Table durable rapporte que le poisson, la volaille et le bétail dans ce pays sont régulièrement administrés des antibiotiques pour prévenir la maladie et favoriser la croissance. En fait, 80% de tous les antibiotiques administrés aux États-Unis sont donnés aux animaux d’élevage. Seulement un maigre 20 pour cent des antibiotiques consommés chaque année vont aux humains.

Le Daily Mail britannique a récemment révélé qu’un rapport des Nations Unies (ONU) avertit maintenant que, en plus d’être directement administrés aux animaux, ces antibiotiques se retrouvent également dans les cours d’eau du monde, et de là, se propagent loin et large. Cela aggrave la crise des antibiotiques et met des millions de vies en danger. (En relation: Luttez contre les superbactéries résistantes aux antibiotiques avec ces six alternatives puissantes et naturelles aux antibiotiques.)

«Partout dans le monde, les rejets de déchets municipaux, agricoles et industriels dans l’environnement font qu’il est courant de trouver des concentrations d’antibiotiques dans de nombreux cours d’eau, sédiments et sols. Il conduit régulièrement l’évolution des bactéries résistantes », a averti Erik Solheim, le responsable de l’environnement des États-Unis.

L’U.N. demande instamment que les antibiotiques ne soient prescrits qu’en dernier recours chez les humains, et jamais chez les animaux.

« Jusqu’à présent, beaucoup d’attention a été accordée à la réduction de l’utilisation des antibiotiques, et c’est un facteur clé, mais il est tout aussi important d’en savoir plus sur la propagation de la résistance dans nos environnements naturels. « A noté William Gaze, professeur agrégé à l’Université d’Exeter, qui a contribué au rapport.

Un rapport du National Institutes of Health (NIH), a expliqué que les humains ingèrent des antibiotiques chaque fois qu’ils mangent de la viande d’animaux qui ont été administrés des antibiotiques.

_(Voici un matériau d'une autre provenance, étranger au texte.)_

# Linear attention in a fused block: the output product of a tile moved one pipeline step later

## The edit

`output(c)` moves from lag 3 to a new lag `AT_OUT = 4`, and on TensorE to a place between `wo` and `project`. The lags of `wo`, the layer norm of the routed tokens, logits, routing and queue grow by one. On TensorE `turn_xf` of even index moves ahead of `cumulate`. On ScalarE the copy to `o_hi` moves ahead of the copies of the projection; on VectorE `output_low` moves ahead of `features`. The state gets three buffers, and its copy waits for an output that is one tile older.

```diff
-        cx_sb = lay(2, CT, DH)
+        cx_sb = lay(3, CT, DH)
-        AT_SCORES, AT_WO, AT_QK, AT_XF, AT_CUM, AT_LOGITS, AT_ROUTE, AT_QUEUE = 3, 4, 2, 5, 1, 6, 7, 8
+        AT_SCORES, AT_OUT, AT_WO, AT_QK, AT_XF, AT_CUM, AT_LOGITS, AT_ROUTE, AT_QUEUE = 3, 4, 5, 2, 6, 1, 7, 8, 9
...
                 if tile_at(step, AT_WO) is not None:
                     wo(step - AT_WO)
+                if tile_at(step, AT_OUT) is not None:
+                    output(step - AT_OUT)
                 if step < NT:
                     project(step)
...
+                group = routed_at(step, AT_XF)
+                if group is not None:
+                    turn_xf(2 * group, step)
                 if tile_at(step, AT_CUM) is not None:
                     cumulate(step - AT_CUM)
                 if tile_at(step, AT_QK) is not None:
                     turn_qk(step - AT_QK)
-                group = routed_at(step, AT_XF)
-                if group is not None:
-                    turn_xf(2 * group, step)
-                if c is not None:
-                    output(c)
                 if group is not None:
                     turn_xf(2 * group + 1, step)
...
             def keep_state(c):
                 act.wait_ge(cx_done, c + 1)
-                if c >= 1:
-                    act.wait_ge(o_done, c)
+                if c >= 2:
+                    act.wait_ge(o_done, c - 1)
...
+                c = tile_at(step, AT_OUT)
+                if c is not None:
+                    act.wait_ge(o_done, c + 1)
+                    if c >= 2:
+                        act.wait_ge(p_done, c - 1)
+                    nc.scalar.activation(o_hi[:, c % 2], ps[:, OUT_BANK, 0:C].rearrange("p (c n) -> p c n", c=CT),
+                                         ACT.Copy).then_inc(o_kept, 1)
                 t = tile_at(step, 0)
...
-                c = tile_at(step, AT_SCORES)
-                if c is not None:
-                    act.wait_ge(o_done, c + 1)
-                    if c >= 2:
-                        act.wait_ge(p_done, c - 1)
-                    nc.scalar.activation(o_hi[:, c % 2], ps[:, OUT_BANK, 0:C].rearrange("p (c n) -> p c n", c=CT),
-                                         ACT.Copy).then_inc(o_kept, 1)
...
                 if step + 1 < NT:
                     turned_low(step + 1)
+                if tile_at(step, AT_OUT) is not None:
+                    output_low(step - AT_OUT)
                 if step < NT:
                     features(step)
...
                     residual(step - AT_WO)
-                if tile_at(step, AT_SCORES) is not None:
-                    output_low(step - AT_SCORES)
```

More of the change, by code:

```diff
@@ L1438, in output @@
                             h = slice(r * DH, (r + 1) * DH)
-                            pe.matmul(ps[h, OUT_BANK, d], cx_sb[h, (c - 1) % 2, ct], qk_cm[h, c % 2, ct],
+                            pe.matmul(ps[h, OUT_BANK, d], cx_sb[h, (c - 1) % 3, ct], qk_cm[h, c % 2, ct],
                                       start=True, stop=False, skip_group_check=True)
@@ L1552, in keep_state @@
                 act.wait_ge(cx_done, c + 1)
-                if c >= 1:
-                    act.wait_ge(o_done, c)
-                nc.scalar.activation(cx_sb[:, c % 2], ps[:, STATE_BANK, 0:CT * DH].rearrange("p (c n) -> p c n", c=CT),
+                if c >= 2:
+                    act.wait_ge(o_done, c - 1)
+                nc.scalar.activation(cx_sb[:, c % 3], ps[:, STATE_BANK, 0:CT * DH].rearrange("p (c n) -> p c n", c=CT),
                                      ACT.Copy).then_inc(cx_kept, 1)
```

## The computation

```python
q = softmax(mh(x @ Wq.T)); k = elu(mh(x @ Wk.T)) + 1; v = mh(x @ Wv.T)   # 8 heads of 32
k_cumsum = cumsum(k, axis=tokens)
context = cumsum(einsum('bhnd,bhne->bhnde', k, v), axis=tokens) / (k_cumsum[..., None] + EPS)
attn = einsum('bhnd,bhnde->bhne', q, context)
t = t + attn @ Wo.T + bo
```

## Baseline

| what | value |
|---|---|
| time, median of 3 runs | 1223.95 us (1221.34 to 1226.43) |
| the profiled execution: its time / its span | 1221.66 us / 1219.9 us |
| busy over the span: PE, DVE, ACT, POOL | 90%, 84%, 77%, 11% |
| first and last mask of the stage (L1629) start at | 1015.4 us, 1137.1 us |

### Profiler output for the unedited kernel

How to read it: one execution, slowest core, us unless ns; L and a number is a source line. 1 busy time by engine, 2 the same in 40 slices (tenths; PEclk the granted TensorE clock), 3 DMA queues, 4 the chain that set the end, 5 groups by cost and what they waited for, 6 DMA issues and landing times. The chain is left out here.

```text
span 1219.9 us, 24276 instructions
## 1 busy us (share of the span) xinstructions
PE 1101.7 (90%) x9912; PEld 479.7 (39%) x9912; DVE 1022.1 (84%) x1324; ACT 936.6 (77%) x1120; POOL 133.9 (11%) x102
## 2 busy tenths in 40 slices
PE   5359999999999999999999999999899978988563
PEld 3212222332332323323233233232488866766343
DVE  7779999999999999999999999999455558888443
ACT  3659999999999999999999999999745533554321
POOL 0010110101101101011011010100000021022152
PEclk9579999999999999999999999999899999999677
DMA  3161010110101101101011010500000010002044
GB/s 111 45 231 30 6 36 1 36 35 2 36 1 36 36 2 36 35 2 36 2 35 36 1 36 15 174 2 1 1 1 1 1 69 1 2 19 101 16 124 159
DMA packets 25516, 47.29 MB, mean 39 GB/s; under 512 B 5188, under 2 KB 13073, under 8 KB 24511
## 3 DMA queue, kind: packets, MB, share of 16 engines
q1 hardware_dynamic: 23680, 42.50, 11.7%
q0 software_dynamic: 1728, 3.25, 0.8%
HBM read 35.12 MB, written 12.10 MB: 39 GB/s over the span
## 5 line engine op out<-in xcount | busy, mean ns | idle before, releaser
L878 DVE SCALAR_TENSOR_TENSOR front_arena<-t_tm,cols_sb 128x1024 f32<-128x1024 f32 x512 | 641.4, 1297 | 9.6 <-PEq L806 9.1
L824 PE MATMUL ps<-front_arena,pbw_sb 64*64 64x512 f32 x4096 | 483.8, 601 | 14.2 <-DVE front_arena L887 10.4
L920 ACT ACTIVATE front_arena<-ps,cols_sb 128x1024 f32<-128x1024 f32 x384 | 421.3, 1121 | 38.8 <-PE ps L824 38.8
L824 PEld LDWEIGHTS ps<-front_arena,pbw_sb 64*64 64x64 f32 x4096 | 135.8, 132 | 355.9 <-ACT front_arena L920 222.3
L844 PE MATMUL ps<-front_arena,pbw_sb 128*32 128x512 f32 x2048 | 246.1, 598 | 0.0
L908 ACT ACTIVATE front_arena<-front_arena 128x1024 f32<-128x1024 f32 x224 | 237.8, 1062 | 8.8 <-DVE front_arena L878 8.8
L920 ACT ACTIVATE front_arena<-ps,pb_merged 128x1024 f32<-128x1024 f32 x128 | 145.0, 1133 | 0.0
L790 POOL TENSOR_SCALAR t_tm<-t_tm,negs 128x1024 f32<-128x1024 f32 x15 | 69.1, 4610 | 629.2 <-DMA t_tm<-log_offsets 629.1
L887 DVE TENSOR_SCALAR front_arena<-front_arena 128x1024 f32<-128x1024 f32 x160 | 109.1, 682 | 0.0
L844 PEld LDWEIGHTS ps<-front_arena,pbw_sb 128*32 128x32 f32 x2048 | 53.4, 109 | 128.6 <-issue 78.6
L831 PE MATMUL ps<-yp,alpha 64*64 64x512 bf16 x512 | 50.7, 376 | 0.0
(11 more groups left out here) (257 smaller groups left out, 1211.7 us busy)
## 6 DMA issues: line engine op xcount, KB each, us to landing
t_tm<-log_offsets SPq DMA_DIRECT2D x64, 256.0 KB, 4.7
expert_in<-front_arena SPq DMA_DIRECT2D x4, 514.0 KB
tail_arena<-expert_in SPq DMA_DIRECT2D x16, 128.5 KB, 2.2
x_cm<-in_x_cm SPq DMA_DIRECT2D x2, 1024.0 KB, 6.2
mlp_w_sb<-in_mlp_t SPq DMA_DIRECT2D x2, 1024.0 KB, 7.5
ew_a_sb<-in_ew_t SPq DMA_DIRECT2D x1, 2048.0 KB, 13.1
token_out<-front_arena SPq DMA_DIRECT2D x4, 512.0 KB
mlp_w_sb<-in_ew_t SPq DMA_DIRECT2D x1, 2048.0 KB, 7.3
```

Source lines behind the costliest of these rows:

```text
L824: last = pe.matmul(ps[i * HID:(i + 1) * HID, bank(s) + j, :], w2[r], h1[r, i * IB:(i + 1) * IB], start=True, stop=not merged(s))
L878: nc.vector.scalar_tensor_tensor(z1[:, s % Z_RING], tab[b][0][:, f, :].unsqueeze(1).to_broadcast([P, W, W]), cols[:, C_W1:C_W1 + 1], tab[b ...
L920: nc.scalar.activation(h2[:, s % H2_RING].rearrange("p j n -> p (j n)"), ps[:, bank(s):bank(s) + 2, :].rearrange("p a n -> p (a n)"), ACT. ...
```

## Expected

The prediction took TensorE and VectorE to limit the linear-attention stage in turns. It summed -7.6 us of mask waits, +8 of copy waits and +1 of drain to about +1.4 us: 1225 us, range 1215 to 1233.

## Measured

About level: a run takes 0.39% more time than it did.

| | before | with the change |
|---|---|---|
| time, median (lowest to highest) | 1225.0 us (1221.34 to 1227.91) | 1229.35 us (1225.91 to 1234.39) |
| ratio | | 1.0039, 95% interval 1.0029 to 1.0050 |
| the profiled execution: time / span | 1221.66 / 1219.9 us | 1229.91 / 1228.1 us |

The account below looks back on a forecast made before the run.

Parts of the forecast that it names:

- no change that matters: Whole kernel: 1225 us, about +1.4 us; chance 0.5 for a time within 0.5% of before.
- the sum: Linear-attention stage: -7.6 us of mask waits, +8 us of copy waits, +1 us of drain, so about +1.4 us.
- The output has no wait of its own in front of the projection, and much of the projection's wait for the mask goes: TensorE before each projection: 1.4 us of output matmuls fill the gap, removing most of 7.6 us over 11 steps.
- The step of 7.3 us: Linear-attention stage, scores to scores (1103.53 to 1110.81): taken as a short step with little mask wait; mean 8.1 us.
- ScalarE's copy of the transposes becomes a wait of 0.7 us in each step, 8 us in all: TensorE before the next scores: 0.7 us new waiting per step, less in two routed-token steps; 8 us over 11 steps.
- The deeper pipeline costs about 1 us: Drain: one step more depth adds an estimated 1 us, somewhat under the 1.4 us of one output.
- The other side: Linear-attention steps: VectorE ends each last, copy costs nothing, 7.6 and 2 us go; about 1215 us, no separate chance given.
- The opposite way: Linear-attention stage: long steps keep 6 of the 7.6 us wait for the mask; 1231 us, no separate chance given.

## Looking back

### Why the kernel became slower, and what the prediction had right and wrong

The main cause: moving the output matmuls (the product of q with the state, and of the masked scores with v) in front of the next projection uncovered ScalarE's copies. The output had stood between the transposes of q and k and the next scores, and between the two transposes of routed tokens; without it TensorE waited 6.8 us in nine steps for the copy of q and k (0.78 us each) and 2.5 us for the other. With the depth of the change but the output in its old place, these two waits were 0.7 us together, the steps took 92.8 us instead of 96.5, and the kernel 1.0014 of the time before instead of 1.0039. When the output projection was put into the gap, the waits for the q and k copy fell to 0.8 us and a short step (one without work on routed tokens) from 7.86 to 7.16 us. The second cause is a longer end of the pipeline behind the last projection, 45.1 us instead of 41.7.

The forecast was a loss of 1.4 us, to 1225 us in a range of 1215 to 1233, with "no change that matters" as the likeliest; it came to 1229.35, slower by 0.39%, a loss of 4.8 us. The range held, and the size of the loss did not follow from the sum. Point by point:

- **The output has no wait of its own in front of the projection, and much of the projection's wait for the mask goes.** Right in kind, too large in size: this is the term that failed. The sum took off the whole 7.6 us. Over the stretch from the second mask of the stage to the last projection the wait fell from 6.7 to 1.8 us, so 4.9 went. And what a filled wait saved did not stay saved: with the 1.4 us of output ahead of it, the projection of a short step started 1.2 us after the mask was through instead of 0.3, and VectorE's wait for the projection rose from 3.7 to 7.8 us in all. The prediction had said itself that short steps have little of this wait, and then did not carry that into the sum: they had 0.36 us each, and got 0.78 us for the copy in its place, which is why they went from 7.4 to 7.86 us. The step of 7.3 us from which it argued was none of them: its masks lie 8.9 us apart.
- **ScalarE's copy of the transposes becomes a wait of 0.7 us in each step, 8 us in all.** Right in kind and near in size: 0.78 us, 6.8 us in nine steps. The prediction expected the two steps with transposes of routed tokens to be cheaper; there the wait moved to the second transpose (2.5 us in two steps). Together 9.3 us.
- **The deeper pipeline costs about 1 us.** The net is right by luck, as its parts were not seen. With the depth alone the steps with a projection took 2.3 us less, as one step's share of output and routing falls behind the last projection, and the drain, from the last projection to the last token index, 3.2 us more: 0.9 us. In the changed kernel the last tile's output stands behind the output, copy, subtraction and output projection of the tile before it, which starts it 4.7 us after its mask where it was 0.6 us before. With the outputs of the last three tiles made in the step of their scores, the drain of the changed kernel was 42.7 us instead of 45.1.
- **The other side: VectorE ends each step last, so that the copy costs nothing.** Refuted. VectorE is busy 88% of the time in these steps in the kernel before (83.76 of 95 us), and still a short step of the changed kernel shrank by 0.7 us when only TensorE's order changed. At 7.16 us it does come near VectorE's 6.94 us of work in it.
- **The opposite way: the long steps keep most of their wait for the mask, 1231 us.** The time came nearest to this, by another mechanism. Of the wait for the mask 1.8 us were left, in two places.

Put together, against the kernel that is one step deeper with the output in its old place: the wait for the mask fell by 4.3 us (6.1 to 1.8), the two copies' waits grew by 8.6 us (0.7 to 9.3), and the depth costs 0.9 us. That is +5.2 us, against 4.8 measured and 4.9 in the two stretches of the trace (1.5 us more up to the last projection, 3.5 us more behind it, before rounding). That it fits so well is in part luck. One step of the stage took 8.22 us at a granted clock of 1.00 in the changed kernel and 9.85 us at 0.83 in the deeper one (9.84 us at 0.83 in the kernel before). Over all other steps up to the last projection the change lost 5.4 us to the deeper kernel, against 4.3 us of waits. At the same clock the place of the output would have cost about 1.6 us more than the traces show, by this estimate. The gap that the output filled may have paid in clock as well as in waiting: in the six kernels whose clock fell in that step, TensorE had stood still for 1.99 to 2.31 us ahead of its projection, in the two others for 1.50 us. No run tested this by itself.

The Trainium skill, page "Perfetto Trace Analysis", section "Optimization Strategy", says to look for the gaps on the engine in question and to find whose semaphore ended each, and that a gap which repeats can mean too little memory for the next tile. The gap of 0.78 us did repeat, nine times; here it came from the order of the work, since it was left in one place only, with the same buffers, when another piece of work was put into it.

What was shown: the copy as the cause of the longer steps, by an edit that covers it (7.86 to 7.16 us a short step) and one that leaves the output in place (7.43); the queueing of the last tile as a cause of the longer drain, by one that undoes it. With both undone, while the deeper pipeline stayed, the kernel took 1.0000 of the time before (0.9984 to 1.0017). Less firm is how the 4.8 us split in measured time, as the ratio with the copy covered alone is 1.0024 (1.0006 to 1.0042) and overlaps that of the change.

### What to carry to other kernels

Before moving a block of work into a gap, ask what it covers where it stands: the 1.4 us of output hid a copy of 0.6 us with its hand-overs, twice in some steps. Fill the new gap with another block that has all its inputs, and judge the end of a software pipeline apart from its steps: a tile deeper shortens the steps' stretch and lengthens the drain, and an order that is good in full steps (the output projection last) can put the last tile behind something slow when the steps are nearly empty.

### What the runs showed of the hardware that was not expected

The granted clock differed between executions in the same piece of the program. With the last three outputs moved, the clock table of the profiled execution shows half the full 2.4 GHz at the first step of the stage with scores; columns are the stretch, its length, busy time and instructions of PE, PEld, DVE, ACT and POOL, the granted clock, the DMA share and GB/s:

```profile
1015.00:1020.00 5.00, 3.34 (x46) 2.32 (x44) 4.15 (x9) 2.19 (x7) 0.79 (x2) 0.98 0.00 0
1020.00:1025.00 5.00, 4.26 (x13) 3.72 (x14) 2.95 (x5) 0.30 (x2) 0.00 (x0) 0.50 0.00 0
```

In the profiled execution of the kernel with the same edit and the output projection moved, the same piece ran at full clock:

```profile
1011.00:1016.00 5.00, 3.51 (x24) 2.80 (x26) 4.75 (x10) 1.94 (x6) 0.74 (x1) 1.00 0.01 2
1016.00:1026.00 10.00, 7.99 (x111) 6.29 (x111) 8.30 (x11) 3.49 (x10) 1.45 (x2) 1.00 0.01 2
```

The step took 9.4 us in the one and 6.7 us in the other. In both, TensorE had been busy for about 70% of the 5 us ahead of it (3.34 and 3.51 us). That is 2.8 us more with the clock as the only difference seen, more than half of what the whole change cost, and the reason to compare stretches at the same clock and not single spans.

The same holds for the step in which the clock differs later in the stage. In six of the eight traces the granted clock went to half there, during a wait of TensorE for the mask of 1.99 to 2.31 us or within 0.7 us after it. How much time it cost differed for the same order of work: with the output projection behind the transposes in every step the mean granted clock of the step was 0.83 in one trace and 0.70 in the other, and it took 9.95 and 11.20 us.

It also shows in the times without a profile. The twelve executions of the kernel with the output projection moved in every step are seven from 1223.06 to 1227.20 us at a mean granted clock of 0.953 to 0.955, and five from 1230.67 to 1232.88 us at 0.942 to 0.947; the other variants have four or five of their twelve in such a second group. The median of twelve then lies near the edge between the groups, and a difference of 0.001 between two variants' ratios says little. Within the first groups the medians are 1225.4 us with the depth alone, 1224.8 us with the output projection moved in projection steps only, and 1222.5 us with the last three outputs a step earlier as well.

Cela se traduit par le transfert de bactéries résistantes – un problème qui a été reconnu par les scientifiques il y a près de quarante ans. (Connexes: Soyez préparé et restez à jour avec Superbugs.news.)

Le rapport note:

1) [A] l’utilisation d’antibiotiques chez les animaux producteurs d’aliments tue ou supprime les bactéries sensibles, ce qui permet aux bactéries résistantes aux antibiotiques de se développer; 2) les bactéries résistantes sont transmises à l’homme par l’intermédiaire de l’approvisionnement alimentaire; 3) ces bactéries peuvent causer des infections chez les humains pouvant entraîner des conséquences néfastes pour la santé.

De plus, presque tous les antibiotiques consommés par ces animaux – jusqu’à 90% – sont excrétés dans l’urine et les selles, puis «largement dispersés par les engrais, les eaux souterraines et les eaux de ruissellement».

De manière alarmante, en dépit du fait de savoir que nous sommes sur le point d’une véritable apocalypse antibiotique, les agriculteurs ne semblent pas changer leurs pratiques.

Selon un article précédent de Natural News, un article publié cette année dans la revue Science avertissait que l’utilisation d’antibiotiques chez les animaux élevés pour la consommation humaine devrait augmenter de 52 pour cent d’ici 2030.

De toute évidence, des mesures drastiques doivent être prises – et rapidement – si nous voulons endiguer la crise antibiotique.